In response to the judge’s (Mr Justice Hayden’s) observation that “it must have been hugely distressing for everyone involved,” the doctor replied simply: “It was awful.  Everyone on the ward was very distressed”.  The judge asked, “If you hadn’t done that, what would have happened?”  “I can’t remember what his potassium levels were,” the doctor said, “but if we hadn’t done that, he would have had a cardiac arrest.  Without dialysis, Paul will die.”  Not only does Paul refuse dialysis: on some occasions he even deliberately consumes high-potassium foods (bananas and coffee) with the intention of raising his potassium levels to cause death.

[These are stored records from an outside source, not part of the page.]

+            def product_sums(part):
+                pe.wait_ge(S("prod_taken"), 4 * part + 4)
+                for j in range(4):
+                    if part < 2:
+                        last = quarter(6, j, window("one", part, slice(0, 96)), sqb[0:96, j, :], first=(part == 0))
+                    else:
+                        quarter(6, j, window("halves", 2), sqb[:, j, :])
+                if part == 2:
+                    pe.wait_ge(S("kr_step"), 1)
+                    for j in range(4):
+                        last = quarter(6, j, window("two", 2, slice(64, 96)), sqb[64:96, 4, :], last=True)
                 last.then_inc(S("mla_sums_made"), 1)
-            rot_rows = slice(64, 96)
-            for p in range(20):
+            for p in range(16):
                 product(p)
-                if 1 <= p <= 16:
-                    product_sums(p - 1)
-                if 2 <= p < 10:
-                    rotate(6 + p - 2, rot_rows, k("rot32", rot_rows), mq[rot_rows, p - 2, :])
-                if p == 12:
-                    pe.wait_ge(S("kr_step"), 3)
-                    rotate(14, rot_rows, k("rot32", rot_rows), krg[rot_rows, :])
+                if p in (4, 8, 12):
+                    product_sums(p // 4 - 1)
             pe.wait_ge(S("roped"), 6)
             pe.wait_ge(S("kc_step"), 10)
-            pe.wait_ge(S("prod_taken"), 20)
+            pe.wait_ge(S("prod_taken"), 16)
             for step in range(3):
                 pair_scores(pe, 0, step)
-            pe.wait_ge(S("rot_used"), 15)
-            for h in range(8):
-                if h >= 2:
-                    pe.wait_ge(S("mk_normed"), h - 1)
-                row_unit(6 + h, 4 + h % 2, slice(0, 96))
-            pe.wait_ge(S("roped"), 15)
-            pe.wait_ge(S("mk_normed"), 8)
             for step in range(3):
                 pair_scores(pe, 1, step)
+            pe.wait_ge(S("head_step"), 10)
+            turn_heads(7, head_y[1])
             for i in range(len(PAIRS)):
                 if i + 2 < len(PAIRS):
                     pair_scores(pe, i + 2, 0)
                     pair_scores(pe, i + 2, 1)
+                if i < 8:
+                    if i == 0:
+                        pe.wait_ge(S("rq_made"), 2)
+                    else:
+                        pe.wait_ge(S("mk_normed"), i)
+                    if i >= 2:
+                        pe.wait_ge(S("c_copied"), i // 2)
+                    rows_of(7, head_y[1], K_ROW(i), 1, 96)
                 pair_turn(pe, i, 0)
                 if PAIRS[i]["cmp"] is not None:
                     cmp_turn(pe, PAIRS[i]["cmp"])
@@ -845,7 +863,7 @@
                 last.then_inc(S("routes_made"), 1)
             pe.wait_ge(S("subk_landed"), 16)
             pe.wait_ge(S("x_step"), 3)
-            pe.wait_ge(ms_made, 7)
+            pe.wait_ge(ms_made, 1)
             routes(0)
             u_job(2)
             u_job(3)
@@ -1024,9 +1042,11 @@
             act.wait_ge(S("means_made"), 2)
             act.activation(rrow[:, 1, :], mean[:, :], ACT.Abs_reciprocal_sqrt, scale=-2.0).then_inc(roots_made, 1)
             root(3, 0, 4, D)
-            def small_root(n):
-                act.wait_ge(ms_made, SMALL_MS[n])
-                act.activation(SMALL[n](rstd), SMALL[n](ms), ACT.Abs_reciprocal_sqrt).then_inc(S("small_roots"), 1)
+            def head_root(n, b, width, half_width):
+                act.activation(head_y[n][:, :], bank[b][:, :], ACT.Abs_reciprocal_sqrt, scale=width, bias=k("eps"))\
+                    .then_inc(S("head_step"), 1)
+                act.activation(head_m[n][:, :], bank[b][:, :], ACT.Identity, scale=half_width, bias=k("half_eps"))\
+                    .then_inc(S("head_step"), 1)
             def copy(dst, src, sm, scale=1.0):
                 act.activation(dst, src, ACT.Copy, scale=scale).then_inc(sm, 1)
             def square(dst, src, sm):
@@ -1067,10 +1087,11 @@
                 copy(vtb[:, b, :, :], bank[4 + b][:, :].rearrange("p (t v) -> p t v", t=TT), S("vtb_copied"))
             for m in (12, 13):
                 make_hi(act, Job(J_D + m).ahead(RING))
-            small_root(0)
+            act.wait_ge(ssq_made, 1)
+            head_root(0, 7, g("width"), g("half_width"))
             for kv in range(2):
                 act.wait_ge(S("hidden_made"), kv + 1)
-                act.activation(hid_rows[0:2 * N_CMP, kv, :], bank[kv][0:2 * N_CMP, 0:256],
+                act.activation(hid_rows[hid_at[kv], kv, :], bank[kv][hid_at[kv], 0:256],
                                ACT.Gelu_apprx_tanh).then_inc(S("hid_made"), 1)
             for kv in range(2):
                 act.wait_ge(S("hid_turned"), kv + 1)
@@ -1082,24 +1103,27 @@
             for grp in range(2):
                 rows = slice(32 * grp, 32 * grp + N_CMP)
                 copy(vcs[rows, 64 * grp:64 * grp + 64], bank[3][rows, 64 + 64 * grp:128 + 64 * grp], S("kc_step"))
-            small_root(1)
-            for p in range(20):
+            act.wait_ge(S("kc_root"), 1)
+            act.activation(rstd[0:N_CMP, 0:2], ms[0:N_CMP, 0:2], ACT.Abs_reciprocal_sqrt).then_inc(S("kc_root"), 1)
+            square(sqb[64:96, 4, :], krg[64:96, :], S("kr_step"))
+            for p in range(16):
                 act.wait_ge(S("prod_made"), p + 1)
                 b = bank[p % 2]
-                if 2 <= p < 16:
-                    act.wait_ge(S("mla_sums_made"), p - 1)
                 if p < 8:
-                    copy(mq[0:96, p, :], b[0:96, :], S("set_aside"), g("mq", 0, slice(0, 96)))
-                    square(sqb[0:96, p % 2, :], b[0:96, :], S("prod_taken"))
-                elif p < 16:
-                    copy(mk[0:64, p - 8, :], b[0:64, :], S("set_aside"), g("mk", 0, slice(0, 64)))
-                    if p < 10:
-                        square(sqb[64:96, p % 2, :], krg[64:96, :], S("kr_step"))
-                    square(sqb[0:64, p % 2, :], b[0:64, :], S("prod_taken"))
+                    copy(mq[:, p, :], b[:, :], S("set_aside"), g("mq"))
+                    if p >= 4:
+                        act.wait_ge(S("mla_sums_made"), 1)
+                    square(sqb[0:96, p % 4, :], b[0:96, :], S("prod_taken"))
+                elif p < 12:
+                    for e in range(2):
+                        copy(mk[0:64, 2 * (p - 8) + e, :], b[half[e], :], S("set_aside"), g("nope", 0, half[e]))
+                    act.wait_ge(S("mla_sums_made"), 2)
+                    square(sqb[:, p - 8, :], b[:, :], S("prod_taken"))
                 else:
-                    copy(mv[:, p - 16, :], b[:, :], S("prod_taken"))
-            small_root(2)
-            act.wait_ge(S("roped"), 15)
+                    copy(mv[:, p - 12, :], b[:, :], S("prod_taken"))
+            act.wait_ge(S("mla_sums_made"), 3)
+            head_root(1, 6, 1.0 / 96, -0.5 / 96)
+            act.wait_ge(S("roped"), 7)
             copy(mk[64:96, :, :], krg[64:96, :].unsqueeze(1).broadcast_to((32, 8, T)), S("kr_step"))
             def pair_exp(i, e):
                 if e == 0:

The use of force has not been necessary in the past 26 days because Paul has accepted haemodialysis, but doctors were worried that this was about to change.  This was an “urgent” hearing – apparently prompted by some of Paul’s recent behaviour: he’d “left hospital, went out on a bus, had a fit, and discussed self-harming again”.  The doctors already have judicial endorsement of the use of force:  it was decided by Mrs Justice Roberts at a previous hearing on 13 August 2020[3] that forced treatment was in Paul’s best interests.  (The judgment seems not to have been published).  But the Trust had already made another application to the Court of Protection (due to be heard in just six days time before Mr Justice Mostyn) asking for a declaration that it is not in Paul’s best interests to treat him against his wishes.  So, the prospect of having imminently to provide forcible treatment (in accordance with Mrs Justice Roberts’ order) while awaiting endorsement (from Mr Justice Mostyn) of their own current position that forcible treatment is not in Paul’s best interests had led to this “urgent” application. 

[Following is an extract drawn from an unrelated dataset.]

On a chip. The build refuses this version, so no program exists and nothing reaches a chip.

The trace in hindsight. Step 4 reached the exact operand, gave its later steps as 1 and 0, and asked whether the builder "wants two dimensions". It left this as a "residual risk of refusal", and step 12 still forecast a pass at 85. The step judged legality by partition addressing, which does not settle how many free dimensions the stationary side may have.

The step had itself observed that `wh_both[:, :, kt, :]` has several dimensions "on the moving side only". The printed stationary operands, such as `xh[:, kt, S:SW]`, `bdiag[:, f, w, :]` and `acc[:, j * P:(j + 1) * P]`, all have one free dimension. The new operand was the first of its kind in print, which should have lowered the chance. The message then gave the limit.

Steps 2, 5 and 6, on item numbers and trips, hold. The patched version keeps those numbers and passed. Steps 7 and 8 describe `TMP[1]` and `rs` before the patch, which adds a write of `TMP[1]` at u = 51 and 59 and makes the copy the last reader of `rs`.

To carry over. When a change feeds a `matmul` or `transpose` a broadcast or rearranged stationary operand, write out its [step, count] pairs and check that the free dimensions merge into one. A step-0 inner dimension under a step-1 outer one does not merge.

Counsel for the Trust said that the consultant was “hugely concerned” – not least because the risks associated with general anaesthetic include serious brain injury and death: “we feel we cannot continue in this situation” because “what we say is that it is not in Paul’s best interests to continue to receive intubation and anaesthesia to provide dialysis”.  Nonetheless, at this hearing the Trust was seeking an interim declaration that it was in Paul’s best interests to treat him forcibly against his (non-capacitous) wishes, pending the forthcoming judgment from Mr Justice Mostyn in six days time, in response to their application that forcible treatment was not in Paul’s best interest.

Mr Justice Hayden began by questioning why this case was in front of him now, since “Mr Justice Mostyn is going to hear this case, not me”.  And although the Trust had presented the case as relatively straightforward (essentially, to ‘hold the ring’ and confirm that Mrs Justice Roberts’ order should stand for the next six days), Mr Justice Hayden clearly found it a difficult and demanding situation.  He said he was “being expected to endorse the continuation of an order which they [the Trust] say is not only not in his best interests but inimical to his welfare. This is an impossible situation to put a judge in.”

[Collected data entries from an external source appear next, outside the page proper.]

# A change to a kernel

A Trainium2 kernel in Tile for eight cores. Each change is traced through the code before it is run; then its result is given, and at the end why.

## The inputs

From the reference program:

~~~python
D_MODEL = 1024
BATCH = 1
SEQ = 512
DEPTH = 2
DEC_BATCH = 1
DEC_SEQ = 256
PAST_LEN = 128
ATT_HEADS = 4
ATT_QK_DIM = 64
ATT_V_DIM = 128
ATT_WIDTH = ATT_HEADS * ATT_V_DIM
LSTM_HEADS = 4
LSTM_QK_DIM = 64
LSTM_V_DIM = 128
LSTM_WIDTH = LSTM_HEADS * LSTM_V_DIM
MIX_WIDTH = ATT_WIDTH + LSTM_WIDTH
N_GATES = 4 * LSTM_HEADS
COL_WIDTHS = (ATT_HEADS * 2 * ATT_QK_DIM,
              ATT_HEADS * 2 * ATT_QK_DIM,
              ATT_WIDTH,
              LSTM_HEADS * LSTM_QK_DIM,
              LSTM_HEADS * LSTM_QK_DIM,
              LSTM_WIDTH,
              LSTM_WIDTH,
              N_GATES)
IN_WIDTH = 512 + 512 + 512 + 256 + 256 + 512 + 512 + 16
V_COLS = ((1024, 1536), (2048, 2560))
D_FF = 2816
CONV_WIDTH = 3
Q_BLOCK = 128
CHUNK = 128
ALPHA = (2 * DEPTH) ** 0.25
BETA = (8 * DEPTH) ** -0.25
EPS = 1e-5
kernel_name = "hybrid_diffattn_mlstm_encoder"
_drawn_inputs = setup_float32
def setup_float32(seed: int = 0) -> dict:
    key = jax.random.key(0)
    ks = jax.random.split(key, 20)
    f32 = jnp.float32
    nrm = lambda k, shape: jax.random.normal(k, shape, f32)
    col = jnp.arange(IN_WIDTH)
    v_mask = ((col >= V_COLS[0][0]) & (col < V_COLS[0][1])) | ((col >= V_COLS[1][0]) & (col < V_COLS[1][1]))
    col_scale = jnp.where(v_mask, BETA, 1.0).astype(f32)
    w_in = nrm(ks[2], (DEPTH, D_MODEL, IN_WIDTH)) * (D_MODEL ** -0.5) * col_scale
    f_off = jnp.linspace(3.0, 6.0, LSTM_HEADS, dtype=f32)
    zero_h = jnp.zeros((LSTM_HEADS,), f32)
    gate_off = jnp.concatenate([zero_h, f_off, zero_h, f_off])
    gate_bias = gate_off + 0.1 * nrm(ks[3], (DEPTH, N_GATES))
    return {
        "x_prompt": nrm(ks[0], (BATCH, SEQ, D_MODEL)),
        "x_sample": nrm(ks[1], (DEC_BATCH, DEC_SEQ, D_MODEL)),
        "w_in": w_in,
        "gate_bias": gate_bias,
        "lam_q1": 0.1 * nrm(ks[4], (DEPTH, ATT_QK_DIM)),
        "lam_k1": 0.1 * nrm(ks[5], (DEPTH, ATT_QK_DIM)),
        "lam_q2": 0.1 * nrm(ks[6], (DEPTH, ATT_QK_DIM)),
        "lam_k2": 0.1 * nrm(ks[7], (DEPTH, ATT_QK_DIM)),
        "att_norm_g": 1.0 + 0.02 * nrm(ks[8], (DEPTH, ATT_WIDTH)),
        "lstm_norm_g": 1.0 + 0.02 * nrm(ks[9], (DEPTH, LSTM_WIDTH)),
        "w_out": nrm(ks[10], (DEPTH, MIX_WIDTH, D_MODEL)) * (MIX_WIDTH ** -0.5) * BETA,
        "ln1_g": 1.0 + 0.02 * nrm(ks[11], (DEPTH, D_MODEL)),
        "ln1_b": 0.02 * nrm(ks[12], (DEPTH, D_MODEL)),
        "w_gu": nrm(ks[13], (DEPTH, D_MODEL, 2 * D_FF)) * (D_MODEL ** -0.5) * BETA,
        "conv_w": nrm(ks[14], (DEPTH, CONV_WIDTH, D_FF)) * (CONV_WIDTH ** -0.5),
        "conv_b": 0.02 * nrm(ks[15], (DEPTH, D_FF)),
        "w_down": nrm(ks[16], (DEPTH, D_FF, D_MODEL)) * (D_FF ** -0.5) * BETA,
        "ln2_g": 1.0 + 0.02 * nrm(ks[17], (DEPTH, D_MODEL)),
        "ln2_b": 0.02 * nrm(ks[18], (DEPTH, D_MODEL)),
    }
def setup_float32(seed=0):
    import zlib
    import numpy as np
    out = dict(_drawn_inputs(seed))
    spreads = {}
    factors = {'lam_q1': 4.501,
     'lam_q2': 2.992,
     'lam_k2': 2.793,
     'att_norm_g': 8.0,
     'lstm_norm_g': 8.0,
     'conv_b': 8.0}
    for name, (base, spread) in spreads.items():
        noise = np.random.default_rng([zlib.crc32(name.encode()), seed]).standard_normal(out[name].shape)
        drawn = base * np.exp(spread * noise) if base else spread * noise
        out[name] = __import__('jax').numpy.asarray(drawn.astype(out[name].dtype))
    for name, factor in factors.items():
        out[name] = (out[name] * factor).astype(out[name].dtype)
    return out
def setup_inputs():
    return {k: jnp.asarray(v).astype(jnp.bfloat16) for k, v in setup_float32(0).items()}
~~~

 “I cannot think it is proper for me to sanction chemical and physical intervention between now and next Tuesday when the Trust tells me they no longer think it is in Paul’s best interests, and in circumstances where it is so injurious to his health that it might possibly kill him.  So, I will have to resolve this if I can today”. 

In addition to counsel for Paul and for the hospital Trust (and the treating clinician), other people in court included Paul’s parents, and representatives for the Trust providing psychiatric treatment (Katie Gollop QC), the junior counsel for the Trust (Fiona Paterson), and NHS Blood and Transplant (Peter Mant), though none of these was a party to the case (nor wished to be), and several pointed out that they had not received the bundle.

We heard from the doctor about attempts to persuade and cajole Paul into having treatments when he refuses (they are rarely successful) and about alternatives to general anaesthetic that had been tried with mixed success.  There was some discussion of a medication called lokelma which helps to treat high potassium levels but which can’t substitute for dialysis (and which Paul apparently has refused to take).   In the end, it appeared that restraint and general anaesthesia was the only way dialysis could be provided.  So, was this in Paul’s best interests? It seemed a choice between two bad options.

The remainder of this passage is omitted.